- [EXERCISE BRIEF]: Please state how many lines in the records that follow include "lambda", with no other output.

---

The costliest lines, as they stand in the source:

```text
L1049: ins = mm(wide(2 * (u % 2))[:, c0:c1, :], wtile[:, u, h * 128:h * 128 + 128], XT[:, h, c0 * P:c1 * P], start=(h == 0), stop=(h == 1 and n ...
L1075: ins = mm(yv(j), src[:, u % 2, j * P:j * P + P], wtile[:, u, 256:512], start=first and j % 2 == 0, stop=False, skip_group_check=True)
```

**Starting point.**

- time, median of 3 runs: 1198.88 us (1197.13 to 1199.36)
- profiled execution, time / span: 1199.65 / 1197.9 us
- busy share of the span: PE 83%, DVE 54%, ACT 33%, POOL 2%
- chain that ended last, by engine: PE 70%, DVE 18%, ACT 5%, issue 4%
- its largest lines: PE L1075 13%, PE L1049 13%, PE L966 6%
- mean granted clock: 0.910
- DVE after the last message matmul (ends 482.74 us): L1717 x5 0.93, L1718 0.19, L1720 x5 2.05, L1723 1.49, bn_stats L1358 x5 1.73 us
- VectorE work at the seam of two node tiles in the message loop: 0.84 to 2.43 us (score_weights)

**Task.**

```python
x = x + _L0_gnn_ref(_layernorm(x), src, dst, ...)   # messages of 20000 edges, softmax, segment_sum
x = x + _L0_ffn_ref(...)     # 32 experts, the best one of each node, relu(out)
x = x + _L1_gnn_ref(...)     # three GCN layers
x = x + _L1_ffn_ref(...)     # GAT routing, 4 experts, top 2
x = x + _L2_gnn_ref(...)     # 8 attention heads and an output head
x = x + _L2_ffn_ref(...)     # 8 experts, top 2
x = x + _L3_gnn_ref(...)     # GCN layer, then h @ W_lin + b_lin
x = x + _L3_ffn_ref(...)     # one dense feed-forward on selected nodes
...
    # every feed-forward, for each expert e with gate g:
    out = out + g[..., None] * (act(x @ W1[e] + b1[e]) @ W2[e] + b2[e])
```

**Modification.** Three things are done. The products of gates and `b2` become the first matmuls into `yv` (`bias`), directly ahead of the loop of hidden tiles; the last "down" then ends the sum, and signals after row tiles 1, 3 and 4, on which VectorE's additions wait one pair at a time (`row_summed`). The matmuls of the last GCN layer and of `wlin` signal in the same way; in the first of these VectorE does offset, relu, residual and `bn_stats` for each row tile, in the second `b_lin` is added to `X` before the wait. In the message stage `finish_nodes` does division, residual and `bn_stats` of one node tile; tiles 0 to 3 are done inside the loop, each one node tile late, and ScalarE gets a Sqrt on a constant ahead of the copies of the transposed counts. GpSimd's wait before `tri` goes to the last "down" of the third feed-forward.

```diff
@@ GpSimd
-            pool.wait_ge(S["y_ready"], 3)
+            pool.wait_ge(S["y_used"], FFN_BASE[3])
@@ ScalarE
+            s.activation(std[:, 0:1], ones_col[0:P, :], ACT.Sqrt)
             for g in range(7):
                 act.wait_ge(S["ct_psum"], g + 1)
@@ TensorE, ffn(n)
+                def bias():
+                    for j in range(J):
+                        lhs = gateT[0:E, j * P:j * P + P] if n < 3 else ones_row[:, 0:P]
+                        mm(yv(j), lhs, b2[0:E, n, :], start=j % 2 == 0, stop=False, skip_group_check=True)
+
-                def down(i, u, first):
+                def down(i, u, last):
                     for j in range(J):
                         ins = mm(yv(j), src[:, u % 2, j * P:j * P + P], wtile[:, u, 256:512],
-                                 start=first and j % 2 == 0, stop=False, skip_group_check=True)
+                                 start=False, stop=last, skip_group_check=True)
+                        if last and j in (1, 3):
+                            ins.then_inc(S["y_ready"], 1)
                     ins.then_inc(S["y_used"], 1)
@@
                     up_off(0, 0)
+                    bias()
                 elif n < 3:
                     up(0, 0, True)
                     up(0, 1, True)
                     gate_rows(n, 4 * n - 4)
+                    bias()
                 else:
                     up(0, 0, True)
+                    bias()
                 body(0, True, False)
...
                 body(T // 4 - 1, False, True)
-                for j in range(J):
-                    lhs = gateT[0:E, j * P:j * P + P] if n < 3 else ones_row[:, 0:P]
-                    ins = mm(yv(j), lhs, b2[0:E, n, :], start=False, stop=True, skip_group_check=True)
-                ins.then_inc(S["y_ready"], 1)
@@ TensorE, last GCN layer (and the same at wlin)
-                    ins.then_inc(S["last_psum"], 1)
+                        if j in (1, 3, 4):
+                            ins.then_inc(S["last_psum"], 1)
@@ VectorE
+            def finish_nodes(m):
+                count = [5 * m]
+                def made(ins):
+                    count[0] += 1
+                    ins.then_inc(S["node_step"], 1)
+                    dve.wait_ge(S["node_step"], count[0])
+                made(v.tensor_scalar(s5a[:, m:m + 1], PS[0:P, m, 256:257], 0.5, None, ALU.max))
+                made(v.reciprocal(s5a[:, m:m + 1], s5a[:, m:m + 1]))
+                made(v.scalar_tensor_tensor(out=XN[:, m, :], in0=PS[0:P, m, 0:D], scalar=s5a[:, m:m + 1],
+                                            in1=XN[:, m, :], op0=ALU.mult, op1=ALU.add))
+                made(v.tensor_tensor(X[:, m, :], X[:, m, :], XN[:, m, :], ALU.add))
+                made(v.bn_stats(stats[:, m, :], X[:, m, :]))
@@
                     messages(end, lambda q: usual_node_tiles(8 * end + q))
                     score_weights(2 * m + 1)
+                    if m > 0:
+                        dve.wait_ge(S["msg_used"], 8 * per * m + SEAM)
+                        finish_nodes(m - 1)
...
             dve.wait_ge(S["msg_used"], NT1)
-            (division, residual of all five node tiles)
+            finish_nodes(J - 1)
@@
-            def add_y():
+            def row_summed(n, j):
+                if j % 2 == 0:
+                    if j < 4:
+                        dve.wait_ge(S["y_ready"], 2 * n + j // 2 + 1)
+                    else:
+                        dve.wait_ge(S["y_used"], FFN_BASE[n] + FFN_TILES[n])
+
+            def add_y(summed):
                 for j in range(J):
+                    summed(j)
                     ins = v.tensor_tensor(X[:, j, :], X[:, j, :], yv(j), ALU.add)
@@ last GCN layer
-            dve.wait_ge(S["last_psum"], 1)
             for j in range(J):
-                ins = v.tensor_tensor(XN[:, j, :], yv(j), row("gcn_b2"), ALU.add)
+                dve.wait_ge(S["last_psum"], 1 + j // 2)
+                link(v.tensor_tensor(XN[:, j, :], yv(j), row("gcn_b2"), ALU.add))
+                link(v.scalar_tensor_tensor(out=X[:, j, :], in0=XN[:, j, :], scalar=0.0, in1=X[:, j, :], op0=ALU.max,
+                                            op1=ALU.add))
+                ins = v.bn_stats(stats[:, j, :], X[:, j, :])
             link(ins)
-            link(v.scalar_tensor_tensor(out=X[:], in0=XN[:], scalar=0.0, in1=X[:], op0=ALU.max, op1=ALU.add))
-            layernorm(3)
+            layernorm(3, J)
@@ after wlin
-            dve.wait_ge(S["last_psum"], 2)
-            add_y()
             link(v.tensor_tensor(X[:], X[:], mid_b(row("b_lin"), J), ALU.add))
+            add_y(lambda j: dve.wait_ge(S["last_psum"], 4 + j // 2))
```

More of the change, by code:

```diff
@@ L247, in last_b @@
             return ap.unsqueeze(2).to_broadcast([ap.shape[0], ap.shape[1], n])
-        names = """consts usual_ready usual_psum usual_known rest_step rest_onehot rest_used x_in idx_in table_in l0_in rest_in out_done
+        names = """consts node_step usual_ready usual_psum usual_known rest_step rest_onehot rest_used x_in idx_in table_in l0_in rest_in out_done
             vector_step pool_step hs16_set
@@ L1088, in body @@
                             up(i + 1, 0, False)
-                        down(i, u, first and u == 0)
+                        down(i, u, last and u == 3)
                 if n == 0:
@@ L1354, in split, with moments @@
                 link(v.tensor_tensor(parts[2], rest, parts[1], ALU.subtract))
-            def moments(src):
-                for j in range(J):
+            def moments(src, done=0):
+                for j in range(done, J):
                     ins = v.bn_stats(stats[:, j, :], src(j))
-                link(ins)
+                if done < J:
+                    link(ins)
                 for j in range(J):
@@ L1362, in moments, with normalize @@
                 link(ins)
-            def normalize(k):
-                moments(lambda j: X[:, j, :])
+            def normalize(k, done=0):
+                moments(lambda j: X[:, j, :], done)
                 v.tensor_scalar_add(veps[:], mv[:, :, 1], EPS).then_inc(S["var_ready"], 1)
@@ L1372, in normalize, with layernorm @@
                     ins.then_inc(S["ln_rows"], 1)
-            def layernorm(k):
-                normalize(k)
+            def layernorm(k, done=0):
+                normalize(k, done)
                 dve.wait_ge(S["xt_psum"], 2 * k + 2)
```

---

- [THE ANSWER]: 4